Count every line in the records below that contains the string "turned". Report that number alone.

• _Data supplied_
▬▬▬▬▬▬▬▬▬▬

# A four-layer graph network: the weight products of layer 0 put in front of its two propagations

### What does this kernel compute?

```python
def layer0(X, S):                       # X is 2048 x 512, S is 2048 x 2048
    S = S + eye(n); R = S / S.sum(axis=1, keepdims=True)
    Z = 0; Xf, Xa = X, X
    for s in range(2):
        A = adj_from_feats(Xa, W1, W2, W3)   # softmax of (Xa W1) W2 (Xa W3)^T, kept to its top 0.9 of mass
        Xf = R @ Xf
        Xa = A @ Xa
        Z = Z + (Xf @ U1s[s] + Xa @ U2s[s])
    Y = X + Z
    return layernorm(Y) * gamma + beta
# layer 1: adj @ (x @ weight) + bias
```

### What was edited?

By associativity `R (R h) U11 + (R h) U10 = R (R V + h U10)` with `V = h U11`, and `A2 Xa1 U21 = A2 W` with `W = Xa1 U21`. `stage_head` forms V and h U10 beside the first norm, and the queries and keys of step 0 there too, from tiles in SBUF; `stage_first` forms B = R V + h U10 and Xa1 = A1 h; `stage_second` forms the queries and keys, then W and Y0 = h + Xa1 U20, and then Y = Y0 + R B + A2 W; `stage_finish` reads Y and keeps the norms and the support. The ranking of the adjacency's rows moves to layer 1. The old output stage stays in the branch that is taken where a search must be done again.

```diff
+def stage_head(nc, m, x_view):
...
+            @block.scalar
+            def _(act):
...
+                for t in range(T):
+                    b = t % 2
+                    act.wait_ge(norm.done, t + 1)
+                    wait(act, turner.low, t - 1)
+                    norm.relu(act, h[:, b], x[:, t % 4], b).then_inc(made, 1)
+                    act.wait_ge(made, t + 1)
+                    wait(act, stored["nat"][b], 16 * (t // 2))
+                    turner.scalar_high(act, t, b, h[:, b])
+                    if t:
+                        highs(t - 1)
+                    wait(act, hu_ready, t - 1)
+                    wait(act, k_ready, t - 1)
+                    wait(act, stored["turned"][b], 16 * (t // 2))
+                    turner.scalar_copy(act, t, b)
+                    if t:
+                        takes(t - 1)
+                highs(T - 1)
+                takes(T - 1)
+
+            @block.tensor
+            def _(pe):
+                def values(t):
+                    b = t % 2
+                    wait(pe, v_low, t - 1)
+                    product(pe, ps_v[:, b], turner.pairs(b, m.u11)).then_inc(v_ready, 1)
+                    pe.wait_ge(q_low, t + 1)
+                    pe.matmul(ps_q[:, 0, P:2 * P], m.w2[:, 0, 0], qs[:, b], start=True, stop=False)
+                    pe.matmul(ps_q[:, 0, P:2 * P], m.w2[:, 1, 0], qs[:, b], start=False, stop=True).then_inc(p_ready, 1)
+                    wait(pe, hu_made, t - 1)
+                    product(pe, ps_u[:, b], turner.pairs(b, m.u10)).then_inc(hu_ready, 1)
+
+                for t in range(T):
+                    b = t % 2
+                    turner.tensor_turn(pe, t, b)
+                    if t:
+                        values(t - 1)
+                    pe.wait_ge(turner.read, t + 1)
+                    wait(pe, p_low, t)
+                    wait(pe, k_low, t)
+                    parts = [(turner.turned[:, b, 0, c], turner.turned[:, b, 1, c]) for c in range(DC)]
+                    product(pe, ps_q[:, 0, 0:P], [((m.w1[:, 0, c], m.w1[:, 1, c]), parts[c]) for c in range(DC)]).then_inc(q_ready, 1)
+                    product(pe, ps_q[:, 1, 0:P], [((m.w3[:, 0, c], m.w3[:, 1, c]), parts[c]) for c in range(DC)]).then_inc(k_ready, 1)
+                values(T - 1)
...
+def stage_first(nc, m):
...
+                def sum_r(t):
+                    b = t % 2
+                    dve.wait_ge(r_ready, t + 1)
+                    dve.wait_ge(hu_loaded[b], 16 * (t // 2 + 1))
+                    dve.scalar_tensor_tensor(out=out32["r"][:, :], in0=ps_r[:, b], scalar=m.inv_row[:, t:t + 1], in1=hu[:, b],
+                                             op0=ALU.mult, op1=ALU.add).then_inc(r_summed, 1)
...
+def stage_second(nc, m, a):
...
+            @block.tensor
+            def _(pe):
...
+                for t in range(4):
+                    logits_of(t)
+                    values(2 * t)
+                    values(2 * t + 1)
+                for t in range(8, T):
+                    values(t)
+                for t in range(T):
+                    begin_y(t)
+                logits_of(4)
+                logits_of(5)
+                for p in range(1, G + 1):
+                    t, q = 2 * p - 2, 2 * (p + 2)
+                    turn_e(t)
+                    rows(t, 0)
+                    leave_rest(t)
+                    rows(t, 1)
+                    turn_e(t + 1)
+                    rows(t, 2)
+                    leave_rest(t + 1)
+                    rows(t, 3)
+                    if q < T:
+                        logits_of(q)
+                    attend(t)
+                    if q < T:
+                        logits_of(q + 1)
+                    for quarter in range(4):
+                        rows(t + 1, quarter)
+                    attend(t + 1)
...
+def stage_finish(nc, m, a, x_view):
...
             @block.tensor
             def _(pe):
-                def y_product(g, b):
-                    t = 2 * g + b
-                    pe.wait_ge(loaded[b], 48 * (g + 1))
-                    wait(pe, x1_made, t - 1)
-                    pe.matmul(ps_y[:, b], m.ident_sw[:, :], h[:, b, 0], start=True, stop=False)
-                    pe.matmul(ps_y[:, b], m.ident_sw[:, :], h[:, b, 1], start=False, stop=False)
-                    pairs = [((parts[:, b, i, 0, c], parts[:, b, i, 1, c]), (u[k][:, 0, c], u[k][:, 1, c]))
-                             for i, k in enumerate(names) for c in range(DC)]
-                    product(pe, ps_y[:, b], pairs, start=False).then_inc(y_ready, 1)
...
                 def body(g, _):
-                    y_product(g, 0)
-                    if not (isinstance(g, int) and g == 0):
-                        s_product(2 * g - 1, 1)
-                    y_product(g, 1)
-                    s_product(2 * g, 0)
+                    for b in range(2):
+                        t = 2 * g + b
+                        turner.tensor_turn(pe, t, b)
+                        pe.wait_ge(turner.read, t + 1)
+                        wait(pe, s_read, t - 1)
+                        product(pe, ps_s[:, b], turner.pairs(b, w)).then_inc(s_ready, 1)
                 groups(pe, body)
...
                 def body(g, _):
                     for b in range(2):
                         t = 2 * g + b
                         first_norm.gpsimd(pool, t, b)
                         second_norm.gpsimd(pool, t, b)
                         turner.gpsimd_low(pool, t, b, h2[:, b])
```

▬▬▬▬▬▬▬▬▬▬

• _Finished task_
2